By separating the brand from the consumer, distributors and retailers become the brand's customers rather than the person who is actually using their product. This retailer-first approach limits a brand's ability to adapt in real-time to consumer demand and causes brands to lose sight of what makes their products works.

In the digital marketplace, a retailer should never be a barrier between a brand and the end consumer. It should be a tool to facilitate the customer experience — a customer experience which is still fully controlled and monitored by the brand. So when you ask yourself "Who is your customer?" the answer should be the end consumer, not the middleman.

Why legacy brands are lagging

Brands that predate the e-commerce age are at a disadvantage. Digital native brands are consistently outperforming legacy brands that are accustomed to the traditional supply chain, which encourages them to view distributors and retailers as their customers. This approach may still work in traditional retail, but as e-commerce continues to displace brick-and-mortar stores, brands that remain set in their ways will be left behind.

It's true one way to keep retailers happy is to make a product that customers like and will therefore keep buying, but it's easy for brands to lose touch with their audience if they only interact with them through a middleman. Start-ups and digital native brands (DNBs) avoid this problem by taking a customer-first approach. Even when not selling direct to the consumer, DNBs are interacting with consumers at every step of their purchasing journey, from discovery to unboxing.

Legacy brands are now trying to learn from DNBs in order to compete in the modern marketplace. For example, Unilever has experimented with taking a "start-up approach" to product development by recently enabling a small five-person team to develop and launch a new premium hair care and skin cleansing line, ApotheCARE Essentials. By attempting to correct for the tendency of large organizations to hinder innovation and versatility, Unilever has taken a step in the right direction. But they still operate within a traditional supply-chain structure, so they may still be at a disadvantage.

Direct-to-consumer

Many digital native brands have chosen to solve this problem but cutting out the middleman entirely, resulting in a resurgence in the popularity of direct-to-consumer (DTC) sales. Companies like Casper, Warby Parker and Dollar Shave Club have experience runaway growth using a DTC model. This approach enables brands to both manufacture their products and sell them directly to the consumer.

This comes with two critical advantages:
1.    By selling directly to the consumer the manufacturer can minimize distribution costs, which in turn enables them to keep the price lower in order to compete with established brands. For example, Dollar Shave Club was able to undercut the price of Gillette and other leading razor brands by both cutting out the retailer and by signing customers up for a subscription service.
2.    A DTC model means the brand manufacturer is always interacting directly with the end consumer. This allows them full control over the customer experience while also learning more about them by collecting unique personal information and data about purchasing habits and online behavior.

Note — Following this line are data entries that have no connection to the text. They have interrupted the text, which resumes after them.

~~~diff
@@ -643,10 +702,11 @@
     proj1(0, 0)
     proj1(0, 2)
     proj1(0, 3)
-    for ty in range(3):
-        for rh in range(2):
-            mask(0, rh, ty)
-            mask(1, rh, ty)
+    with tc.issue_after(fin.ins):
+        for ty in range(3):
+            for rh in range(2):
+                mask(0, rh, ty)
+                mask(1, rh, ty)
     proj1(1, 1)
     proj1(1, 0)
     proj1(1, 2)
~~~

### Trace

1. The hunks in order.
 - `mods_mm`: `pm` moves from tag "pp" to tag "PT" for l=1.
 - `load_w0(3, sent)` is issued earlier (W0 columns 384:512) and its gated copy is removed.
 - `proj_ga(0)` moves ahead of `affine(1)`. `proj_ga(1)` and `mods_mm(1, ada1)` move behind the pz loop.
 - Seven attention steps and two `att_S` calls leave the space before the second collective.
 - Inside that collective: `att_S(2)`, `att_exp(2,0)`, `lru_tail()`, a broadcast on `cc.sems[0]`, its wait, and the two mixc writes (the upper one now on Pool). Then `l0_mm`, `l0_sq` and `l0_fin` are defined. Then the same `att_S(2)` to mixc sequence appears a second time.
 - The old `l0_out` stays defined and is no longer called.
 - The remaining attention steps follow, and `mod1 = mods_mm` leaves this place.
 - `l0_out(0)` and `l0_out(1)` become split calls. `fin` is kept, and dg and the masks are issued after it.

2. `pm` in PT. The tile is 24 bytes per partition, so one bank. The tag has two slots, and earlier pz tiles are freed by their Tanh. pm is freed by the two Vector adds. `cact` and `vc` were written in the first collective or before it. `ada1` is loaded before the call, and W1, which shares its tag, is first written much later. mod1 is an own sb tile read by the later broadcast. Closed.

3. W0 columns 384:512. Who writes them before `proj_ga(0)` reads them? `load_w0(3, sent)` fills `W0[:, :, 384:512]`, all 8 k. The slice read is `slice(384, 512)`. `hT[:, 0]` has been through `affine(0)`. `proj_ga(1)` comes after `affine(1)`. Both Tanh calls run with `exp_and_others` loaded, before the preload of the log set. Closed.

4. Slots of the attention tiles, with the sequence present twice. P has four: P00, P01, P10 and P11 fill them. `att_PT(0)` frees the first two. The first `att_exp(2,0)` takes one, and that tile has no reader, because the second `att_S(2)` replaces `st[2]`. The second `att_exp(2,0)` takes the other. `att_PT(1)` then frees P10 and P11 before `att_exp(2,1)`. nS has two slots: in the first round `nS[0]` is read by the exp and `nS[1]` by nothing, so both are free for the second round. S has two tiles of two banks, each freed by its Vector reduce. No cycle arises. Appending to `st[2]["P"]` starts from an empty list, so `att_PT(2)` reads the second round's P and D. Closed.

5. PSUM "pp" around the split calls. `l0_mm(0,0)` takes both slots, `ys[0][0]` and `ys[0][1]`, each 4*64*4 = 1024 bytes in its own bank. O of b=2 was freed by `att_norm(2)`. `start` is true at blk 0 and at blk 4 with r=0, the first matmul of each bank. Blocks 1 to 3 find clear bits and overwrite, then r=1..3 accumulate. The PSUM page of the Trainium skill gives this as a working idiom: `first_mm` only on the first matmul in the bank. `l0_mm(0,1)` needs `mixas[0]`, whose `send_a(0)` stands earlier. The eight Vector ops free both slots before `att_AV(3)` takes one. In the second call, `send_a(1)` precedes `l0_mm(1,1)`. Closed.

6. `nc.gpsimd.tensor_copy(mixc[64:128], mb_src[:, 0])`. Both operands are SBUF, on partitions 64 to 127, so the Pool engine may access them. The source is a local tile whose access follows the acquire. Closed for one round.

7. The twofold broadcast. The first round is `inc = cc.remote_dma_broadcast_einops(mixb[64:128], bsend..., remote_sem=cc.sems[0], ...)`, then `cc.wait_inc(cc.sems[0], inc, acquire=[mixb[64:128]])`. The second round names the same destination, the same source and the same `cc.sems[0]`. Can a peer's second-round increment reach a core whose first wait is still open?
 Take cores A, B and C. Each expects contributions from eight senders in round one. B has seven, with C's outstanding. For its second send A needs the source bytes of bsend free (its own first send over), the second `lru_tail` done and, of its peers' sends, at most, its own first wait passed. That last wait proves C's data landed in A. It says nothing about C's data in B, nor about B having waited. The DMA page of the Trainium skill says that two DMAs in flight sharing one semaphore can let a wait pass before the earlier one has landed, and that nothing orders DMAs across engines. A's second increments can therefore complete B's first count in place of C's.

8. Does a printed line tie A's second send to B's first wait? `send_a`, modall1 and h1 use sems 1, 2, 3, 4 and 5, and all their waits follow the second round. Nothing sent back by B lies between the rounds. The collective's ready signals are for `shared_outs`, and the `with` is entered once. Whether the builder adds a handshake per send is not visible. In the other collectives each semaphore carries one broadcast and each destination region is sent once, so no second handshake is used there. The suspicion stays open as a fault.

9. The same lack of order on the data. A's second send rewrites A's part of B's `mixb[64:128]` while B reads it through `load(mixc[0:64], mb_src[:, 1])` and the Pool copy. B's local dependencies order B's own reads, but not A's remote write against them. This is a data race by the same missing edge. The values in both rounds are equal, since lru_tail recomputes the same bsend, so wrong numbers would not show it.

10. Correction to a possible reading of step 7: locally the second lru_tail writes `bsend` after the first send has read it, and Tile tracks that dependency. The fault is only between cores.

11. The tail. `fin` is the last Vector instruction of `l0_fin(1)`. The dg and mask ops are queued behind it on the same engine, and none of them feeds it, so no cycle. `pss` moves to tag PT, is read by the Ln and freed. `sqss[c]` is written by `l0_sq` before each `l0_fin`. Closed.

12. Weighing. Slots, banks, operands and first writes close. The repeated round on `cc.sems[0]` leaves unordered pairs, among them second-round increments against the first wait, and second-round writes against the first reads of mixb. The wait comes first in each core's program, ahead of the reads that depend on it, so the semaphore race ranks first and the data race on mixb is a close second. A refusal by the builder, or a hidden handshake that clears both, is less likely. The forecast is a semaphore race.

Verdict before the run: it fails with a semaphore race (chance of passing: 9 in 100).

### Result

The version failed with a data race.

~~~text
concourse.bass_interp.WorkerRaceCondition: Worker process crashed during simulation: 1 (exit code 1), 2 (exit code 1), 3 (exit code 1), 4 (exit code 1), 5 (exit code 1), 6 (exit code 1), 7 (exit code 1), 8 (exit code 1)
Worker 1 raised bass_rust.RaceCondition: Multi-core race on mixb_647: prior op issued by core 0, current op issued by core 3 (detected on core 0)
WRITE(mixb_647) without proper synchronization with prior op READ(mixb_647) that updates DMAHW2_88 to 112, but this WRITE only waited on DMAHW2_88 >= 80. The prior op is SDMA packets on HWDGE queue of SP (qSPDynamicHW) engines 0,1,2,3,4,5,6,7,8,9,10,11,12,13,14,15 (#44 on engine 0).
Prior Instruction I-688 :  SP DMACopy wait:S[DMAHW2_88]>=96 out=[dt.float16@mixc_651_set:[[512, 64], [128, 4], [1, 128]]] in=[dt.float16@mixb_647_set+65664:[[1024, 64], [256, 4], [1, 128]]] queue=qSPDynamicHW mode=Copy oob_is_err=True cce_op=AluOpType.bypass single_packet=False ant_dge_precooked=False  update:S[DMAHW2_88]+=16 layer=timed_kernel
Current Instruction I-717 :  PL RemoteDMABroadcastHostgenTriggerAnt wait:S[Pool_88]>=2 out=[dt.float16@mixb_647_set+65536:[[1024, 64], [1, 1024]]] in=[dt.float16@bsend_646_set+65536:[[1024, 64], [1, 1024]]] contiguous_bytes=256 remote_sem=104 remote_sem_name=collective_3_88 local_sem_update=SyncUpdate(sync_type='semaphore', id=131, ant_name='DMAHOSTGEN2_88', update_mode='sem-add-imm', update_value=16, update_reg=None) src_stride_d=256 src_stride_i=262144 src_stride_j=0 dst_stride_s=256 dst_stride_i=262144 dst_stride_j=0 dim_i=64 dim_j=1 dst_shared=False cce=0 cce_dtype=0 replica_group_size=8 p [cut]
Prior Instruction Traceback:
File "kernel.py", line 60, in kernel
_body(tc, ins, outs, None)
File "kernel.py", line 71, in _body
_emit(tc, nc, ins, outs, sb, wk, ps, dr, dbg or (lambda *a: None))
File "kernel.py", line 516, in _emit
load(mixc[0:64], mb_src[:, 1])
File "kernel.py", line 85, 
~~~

A direct-to-consumer experience can be highly personalized since DTC brands have the ability to incorporate customer data and feedback back into their products and services in real-time. DTC brands have become the envy of the e-commerce market by doing one thing better than anyone else: knowing their customers. 

The best of both worlds?

And the fact e-commerce is displacing physical retail and direct-to-consumer brands is a big part of the reason why. But Amazon and other major online retailers are growing even faster than e-commerce as a whole. Even some of the most successful DTC brands now sell through other retailers as well as their own channel. For many online brands, the best approach would be to sell both DTC as well as through some major retailers in order to reach the widest audience.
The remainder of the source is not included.